В противном случае ресоциализация, столь существенная и для сообществ, и для общества, и для индивидов происходит без эмотивной привязанности, закладывая либо безразличное равнодушие к институциям социальности, либо, не давая интимно экзистенциального типа связности, лишает отношение к этим институциям интеллигибельности, порождая из утраченного смысла — агрессию.
Процесс экспликации и более-менее точной артикуляции определяется или измышляется всякий раз, когда пытаются учредить связность людей в обществе, то есть превратить бытие-с-другими в фактичность. Поэтому практики, учреждающие, разворачивающие и поддерживающие подобную фактичность, всегда политичны. Это может относится к обществу, но справедливо и в отношении и различного рода сообществ, социальных групп и даже в отношении Я, так как политикой является и учреждение отношений с другими или бытия-с-другими, и установление отношений с самим собой. Само действие оказывается всегда политичным в силу того, что оно и учреждает, и репрезентирует связность.
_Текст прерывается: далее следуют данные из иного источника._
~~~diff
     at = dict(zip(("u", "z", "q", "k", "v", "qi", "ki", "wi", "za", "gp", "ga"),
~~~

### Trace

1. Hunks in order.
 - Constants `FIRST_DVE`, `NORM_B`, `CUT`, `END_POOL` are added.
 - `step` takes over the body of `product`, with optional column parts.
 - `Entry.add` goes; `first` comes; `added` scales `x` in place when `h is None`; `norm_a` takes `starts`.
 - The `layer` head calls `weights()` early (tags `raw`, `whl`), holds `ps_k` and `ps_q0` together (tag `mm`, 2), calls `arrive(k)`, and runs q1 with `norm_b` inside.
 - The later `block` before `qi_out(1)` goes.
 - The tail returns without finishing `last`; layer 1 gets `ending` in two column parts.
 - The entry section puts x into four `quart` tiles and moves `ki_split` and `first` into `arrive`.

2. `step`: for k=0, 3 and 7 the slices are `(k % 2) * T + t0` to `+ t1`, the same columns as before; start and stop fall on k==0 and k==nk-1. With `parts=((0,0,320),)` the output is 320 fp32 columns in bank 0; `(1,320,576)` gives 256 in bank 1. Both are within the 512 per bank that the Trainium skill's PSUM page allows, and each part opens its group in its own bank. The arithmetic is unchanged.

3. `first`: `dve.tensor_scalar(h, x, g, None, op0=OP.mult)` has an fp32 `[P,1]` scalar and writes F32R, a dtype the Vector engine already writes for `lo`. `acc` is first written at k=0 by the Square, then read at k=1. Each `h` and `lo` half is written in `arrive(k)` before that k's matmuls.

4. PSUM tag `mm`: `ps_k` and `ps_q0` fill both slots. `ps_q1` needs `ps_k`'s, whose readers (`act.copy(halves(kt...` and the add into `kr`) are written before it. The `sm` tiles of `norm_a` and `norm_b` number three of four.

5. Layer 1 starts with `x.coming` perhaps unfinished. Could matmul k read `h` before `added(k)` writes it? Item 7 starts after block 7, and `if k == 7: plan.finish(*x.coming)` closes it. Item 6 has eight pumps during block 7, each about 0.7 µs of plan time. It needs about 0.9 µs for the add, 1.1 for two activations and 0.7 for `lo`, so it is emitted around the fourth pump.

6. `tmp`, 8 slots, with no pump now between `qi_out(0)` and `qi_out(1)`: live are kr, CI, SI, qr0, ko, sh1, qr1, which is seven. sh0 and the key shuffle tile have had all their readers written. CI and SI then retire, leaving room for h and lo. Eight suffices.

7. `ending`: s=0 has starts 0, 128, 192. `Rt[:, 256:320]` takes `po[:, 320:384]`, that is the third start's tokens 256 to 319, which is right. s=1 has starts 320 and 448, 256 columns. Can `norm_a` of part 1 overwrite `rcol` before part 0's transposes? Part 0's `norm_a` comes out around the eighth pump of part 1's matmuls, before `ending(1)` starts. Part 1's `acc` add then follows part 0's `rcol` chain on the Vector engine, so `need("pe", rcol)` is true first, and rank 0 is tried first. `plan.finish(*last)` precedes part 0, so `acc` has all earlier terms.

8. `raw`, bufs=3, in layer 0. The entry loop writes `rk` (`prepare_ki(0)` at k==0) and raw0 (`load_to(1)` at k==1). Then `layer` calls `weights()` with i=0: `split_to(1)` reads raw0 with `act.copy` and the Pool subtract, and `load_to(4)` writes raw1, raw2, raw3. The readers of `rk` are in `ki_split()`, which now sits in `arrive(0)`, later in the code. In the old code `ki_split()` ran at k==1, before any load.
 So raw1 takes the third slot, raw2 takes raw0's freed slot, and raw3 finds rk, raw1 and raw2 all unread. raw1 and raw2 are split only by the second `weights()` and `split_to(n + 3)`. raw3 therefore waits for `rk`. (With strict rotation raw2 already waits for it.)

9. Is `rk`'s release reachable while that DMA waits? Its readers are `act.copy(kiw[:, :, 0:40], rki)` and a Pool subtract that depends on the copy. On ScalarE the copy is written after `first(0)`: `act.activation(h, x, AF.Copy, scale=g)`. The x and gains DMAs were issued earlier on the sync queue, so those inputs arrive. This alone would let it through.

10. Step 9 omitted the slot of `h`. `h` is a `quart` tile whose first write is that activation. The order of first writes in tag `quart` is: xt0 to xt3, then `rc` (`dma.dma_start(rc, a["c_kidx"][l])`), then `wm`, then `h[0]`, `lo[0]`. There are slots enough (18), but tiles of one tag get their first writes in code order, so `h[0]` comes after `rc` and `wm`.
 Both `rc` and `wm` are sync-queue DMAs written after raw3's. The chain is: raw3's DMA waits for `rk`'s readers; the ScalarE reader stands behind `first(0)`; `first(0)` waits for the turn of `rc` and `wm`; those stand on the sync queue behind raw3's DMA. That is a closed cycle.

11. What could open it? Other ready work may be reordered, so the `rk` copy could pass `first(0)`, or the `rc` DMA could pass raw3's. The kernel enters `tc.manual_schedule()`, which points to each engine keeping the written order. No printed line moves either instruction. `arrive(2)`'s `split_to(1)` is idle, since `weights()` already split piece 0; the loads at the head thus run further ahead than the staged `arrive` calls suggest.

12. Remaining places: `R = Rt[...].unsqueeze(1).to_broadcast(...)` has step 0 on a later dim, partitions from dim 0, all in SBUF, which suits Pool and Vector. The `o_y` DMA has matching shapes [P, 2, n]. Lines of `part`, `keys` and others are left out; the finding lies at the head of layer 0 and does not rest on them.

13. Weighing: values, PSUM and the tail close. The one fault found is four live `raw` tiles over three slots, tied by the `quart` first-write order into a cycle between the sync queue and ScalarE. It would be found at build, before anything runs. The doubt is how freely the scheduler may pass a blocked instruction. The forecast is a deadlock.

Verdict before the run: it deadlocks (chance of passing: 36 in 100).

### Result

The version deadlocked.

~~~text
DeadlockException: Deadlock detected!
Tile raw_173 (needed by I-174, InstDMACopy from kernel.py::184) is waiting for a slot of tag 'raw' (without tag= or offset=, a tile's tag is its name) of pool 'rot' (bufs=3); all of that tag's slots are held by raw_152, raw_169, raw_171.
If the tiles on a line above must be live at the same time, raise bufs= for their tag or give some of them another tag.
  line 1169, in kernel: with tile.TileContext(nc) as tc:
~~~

Послания социальной рекламы должны быть способны проблематизировать очевидности повседневности (зачастую основывающиеся исключительно на принципе «социального близкодействия» и обладающие потому весьма ограниченным социальным горизонтом), и, тем самым, мотивировать поступки, способные укрепить социальную связанность и позиционность социального Я. Однако даже аналитика массового общества предполагает различение типов человека, что в свою очередь требует отчетливого понимания и различения как самих «посланий», так и техник отправления социальной рекламы.
- [1] Луман Н. Тавтология и парадокс в самоописаниях современного общества // Социо-Логос. Социология, антропология, метафизика. Вып. 1. М.: Прогресс, 1991. С. 206 сл.